In this project, I showcase preparing datasets for downstream analysis work; this specifically deals with wide datasets and getting them ready by making them follow the rules of a tidy dataset. For this project, I chose my own discussion item, world population data and projects.
Get table from MySQL server and get head of new DataFrame.
azuredb = dbConnect(MySQL(), user=params$dbuser, password=params$dbpass, dbname=params$dbname, host=params$dbhost)
pop <- dbGetQuery(azuredb,
"SELECT
*
FROM
world_population_data;")
head(pop)## MyUnknownColumn Rank country country_code 1980 2000
## 1 0 1 China CHN 982372466 1264099069
## 2 1 2 India IND 696828385 1059633675
## 3 2 3 United States USA 223140018 282398554
## 4 3 4 Indonesia IDN 148177096 214072421
## 5 4 5 Pakistan PAK 80624057 154369924
## 6 5 6 Nigeria NGA 72951439 122851984
## 2010 2021 2022 2030 2050 area landAreaKm
## 1 1348191368 1425893465 1425887337 1415605906 1312636325 9706961 9424703
## 2 1240613620 1407563842 1417173173 1514994080 1670490596 3287590 2973190
## 3 311182845 336997624 338289857 352162301 375391963 9372610 9147420
## 4 244016173 273753191 275501339 292150100 317225213 1904569 1877519
## 5 194454498 231402117 235824862 274029836 367808468 881912 770880
## 6 160952853 213401323 218541212 262580425 377459883 923768 910770
## growthRate worldPercentage density
## 1 0.0000 0.1788 151.2926
## 2 0.0068 0.1777 476.6507
## 3 0.0038 0.0424 36.9820
## 4 0.0064 0.0345 146.7369
## 5 0.0191 0.0296 305.9164
## 6 0.0241 0.0274 239.9521
As we can see, this is a wide df showing information for a single country over multiple years with a few unneeded columns. We’d like each row to be a single observation of population for a country. We should gather up these years that are columns, as they are values for ‘year’, not variable names. Then we can just select the variables we need for analysis.
pop <- pop %>%
pivot_longer(cols = `1980`:`2050`, names_to = "year", values_to = "population")
pop <- pop[,c("country","year","population","landAreaKm","growthRate")]
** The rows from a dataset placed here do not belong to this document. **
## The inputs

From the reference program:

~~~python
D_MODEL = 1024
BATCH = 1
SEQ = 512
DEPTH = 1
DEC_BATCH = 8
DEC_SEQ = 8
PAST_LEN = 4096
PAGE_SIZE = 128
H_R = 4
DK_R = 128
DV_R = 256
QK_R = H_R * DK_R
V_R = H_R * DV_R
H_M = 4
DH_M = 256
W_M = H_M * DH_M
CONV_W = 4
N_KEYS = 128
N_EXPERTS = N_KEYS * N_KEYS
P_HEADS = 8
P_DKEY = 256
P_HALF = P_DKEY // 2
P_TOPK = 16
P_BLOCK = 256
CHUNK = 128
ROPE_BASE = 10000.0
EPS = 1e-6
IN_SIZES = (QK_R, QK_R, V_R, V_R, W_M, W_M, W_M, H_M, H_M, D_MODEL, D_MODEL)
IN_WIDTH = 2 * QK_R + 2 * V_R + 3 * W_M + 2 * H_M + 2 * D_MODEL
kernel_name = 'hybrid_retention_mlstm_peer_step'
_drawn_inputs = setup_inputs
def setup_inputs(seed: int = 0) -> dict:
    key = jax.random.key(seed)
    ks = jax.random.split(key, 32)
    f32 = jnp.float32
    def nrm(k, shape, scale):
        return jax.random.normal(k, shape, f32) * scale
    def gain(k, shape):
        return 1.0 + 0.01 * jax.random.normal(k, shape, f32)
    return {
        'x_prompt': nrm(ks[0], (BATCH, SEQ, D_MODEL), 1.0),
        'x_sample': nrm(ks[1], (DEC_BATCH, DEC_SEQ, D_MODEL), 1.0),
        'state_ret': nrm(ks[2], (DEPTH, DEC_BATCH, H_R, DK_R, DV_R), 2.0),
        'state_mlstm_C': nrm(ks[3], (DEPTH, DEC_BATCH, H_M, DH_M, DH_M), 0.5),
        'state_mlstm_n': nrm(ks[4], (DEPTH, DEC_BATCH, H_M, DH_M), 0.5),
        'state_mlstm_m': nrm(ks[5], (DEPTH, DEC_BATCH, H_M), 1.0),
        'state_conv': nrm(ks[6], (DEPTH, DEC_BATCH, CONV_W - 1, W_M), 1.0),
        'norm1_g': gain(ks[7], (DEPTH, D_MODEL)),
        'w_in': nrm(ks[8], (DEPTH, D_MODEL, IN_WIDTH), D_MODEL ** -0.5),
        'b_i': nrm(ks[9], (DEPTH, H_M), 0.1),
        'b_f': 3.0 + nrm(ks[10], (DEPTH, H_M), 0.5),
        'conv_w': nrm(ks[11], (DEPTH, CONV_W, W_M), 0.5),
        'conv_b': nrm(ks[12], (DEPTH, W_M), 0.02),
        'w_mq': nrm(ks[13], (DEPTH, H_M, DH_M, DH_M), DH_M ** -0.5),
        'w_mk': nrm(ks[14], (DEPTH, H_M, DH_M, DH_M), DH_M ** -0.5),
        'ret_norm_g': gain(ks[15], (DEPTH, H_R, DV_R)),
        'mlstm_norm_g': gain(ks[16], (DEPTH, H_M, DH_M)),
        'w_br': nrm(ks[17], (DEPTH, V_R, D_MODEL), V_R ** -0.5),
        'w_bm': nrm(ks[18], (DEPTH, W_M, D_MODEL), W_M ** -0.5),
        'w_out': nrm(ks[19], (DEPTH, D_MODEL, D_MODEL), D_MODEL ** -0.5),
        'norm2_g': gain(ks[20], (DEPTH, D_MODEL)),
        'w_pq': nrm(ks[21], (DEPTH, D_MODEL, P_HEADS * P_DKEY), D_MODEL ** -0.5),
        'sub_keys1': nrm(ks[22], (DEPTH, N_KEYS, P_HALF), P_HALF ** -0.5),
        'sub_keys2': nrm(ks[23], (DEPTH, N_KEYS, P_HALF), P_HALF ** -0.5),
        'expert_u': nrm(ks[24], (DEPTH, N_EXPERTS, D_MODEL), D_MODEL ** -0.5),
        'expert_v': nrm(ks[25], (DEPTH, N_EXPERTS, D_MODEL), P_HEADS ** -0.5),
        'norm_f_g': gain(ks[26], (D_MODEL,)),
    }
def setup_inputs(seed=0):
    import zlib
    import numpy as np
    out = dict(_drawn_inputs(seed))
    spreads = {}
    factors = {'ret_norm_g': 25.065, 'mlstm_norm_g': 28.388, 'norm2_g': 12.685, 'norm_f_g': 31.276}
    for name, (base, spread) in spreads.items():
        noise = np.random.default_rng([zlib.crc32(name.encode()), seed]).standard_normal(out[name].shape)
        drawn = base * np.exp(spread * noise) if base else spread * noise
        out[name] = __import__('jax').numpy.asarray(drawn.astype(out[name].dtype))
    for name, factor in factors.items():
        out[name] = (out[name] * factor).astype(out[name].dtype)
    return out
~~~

head(pop)## # A tibble: 6 × 5
## country year population landAreaKm growthRate
## <chr> <chr> <dbl> <dbl> <dbl>
## 1 China 1980 982372466 9424703. 0
## 2 China 2000 1264099069 9424703. 0
## 3 China 2010 1348191368 9424703. 0
## 4 China 2021 1425893465 9424703. 0
## 5 China 2022 1425887337 9424703. 0
## 6 China 2030 1415605906 9424703. 0
pop_top <- head(pop,30)
ggplot(data = pop_top, mapping = aes(x = landAreaKm, y = population, color = country)) +
geom_point()
It looks like our big 5 nations are actually slowing down over time
regarding their pop growth.
Now, I’m curious if density has any correlation with growth…
pop_density <- mutate(pop, density = population/landAreaKm)
cor(pop_density$density, pop_density$growthRate)## [1] -0.0761573
ggplot(data = pop_density, mapping = aes(x = density, y = growthRate, color = country)) +
geom_point(show.legend = FALSE)It does appear that there is a decent enough negative correlation between population density and growth rate.